**TO DO:**
For each record that follows, write out an identical copy.

**LISTED RECORDS:**
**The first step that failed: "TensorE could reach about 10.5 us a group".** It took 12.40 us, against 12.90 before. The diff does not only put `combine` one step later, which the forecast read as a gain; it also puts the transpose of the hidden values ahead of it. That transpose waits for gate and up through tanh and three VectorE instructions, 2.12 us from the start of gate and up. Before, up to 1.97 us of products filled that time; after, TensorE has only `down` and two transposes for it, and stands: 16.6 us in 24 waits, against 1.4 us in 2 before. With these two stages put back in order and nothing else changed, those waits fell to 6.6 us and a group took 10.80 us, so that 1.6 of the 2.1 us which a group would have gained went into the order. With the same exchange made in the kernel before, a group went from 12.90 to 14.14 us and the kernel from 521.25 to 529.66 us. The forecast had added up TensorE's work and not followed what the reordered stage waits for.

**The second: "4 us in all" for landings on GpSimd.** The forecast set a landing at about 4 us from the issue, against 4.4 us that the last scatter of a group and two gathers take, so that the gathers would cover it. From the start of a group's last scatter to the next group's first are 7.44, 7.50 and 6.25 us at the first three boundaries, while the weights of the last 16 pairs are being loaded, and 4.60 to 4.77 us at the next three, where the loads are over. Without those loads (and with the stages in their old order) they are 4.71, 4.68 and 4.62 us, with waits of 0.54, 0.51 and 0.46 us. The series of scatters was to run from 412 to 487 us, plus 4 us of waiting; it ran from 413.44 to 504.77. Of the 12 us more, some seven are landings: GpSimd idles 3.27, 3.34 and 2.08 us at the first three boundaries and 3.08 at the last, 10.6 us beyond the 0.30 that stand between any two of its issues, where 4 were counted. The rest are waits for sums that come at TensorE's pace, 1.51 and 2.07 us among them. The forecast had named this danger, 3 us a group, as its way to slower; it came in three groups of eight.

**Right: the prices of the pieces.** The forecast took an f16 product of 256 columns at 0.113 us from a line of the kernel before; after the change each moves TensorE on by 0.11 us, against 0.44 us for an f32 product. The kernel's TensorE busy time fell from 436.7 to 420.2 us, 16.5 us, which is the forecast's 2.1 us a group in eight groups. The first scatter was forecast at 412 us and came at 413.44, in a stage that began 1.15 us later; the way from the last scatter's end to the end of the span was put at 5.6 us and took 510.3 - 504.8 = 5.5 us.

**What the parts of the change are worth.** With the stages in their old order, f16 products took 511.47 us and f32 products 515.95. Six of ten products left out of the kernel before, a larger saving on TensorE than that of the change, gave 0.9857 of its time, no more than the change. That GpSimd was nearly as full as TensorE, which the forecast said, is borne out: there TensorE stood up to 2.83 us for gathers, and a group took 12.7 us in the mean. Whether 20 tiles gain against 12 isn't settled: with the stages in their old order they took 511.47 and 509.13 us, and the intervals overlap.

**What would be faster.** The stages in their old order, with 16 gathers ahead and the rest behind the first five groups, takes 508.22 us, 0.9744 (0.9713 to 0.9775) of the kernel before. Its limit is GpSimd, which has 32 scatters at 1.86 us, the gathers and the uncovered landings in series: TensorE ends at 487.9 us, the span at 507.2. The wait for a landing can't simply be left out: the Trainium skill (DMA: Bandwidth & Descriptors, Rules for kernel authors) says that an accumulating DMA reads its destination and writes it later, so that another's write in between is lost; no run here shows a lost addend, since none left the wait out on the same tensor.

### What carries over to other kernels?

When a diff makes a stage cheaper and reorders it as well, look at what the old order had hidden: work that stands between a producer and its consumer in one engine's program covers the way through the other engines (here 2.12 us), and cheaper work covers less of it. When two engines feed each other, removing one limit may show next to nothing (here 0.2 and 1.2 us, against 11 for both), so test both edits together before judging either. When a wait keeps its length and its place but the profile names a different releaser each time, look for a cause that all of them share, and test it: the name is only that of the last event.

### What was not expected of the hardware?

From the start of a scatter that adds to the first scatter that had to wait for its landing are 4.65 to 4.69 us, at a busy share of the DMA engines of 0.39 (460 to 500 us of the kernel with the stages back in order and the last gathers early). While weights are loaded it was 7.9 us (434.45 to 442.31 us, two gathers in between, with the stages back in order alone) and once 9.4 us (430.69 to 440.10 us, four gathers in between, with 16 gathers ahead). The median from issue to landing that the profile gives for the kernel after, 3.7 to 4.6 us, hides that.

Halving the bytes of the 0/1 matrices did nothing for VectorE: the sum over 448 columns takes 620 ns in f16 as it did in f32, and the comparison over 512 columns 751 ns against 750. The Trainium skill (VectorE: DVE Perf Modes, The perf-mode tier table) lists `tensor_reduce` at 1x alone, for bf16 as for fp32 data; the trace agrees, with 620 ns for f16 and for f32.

**SOLUTION FOR THIS EXERCISE:**
**The first step that failed: "TensorE could reach about 10.5 us a group".** It took 12.40 us, against 12.90 before. The diff does not only put `combine` one step later, which the forecast read as a gain; it also puts the transpose of the hidden values ahead of it. That transpose waits for gate and up through tanh and three VectorE instructions, 2.12 us from the start of gate and up. Before, up to 1.97 us of products filled that time; after, TensorE has only `down` and two transposes for it, and stands: 16.6 us in 24 waits, against 1.4 us in 2 before. With these two stages put back in order and nothing else changed, those waits fell to 6.6 us and a group took 10.80 us, so that 1.6 of the 2.1 us which a group would have gained went into the order. With the same exchange made in the kernel before, a group went from 12.90 to 14.14 us and the kernel from 521.25 to 529.66 us. The forecast had added up TensorE's work and not followed what the reordered stage waits for.

**The second: "4 us in all" for landings on GpSimd.** The forecast set a landing at about 4 us from the issue, against 4.4 us that the last scatter of a group and two gathers take, so that the gathers would cover it. From the start of a group's last scatter to the next group's first are 7.44, 7.50 and 6.25 us at the first three boundaries, while the weights of the last 16 pairs are being loaded, and 4.60 to 4.77 us at the next three, where the loads are over. Without those loads (and with the stages in their old order) they are 4.71, 4.68 and 4.62 us, with waits of 0.54, 0.51 and 0.46 us. The series of scatters was to run from 412 to 487 us, plus 4 us of waiting; it ran from 413.44 to 504.77. Of the 12 us more, some seven are landings: GpSimd idles 3.27, 3.34 and 2.08 us at the first three boundaries and 3.08 at the last, 10.6 us beyond the 0.30 that stand between any two of its issues, where 4 were counted. The rest are waits for sums that come at TensorE's pace, 1.51 and 2.07 us among them. The forecast had named this danger, 3 us a group, as its way to slower; it came in three groups of eight.

**Right: the prices of the pieces.** The forecast took an f16 product of 256 columns at 0.113 us from a line of the kernel before; after the change each moves TensorE on by 0.11 us, against 0.44 us for an f32 product. The kernel's TensorE busy time fell from 436.7 to 420.2 us, 16.5 us, which is the forecast's 2.1 us a group in eight groups. The first scatter was forecast at 412 us and came at 413.44, in a stage that began 1.15 us later; the way from the last scatter's end to the end of the span was put at 5.6 us and took 510.3 - 504.8 = 5.5 us.

**What the parts of the change are worth.** With the stages in their old order, f16 products took 511.47 us and f32 products 515.95. Six of ten products left out of the kernel before, a larger saving on TensorE than that of the change, gave 0.9857 of its time, no more than the change. That GpSimd was nearly as full as TensorE, which the forecast said, is borne out: there TensorE stood up to 2.83 us for gathers, and a group took 12.7 us in the mean. Whether 20 tiles gain against 12 isn't settled: with the stages in their old order they took 511.47 and 509.13 us, and the intervals overlap.

**What would be faster.** The stages in their old order, with 16 gathers ahead and the rest behind the first five groups, takes 508.22 us, 0.9744 (0.9713 to 0.9775) of the kernel before. Its limit is GpSimd, which has 32 scatters at 1.86 us, the gathers and the uncovered landings in series: TensorE ends at 487.9 us, the span at 507.2. The wait for a landing can't simply be left out: the Trainium skill (DMA: Bandwidth & Descriptors, Rules for kernel authors) says that an accumulating DMA reads its destination and writes it later, so that another's write in between is lost; no run here shows a lost addend, since none left the wait out on the same tensor.

### What carries over to other kernels?

When a diff makes a stage cheaper and reorders it as well, look at what the old order had hidden: work that stands between a producer and its consumer in one engine's program covers the way through the other engines (here 2.12 us), and cheaper work covers less of it. When two engines feed each other, removing one limit may show next to nothing (here 0.2 and 1.2 us, against 11 for both), so test both edits together before judging either. When a wait keeps its length and its place but the profile names a different releaser each time, look for a cause that all of them share, and test it: the name is only that of the last event.

### What was not expected of the hardware?

From the start of a scatter that adds to the first scatter that had to wait for its landing are 4.65 to 4.69 us, at a busy share of the DMA engines of 0.39 (460 to 500 us of the kernel with the stages back in order and the last gathers early). While weights are loaded it was 7.9 us (434.45 to 442.31 us, two gathers in between, with the stages back in order alone) and once 9.4 us (430.69 to 440.10 us, four gathers in between, with 16 gathers ahead). The median from issue to landing that the profile gives for the kernel after, 3.7 to 4.6 us, hides that.

Halving the bytes of the 0/1 matrices did nothing for VectorE: the sum over 448 columns takes 620 ns in f16 as it did in f32, and the comparison over 512 columns 751 ns against 750. The Trainium skill (VectorE: DVE Perf Modes, The perf-mode tier table) lists `tensor_reduce` at 1x alone, for bf16 as for fp32 data; the trace agrees, with 620 ns for f16 and for f32.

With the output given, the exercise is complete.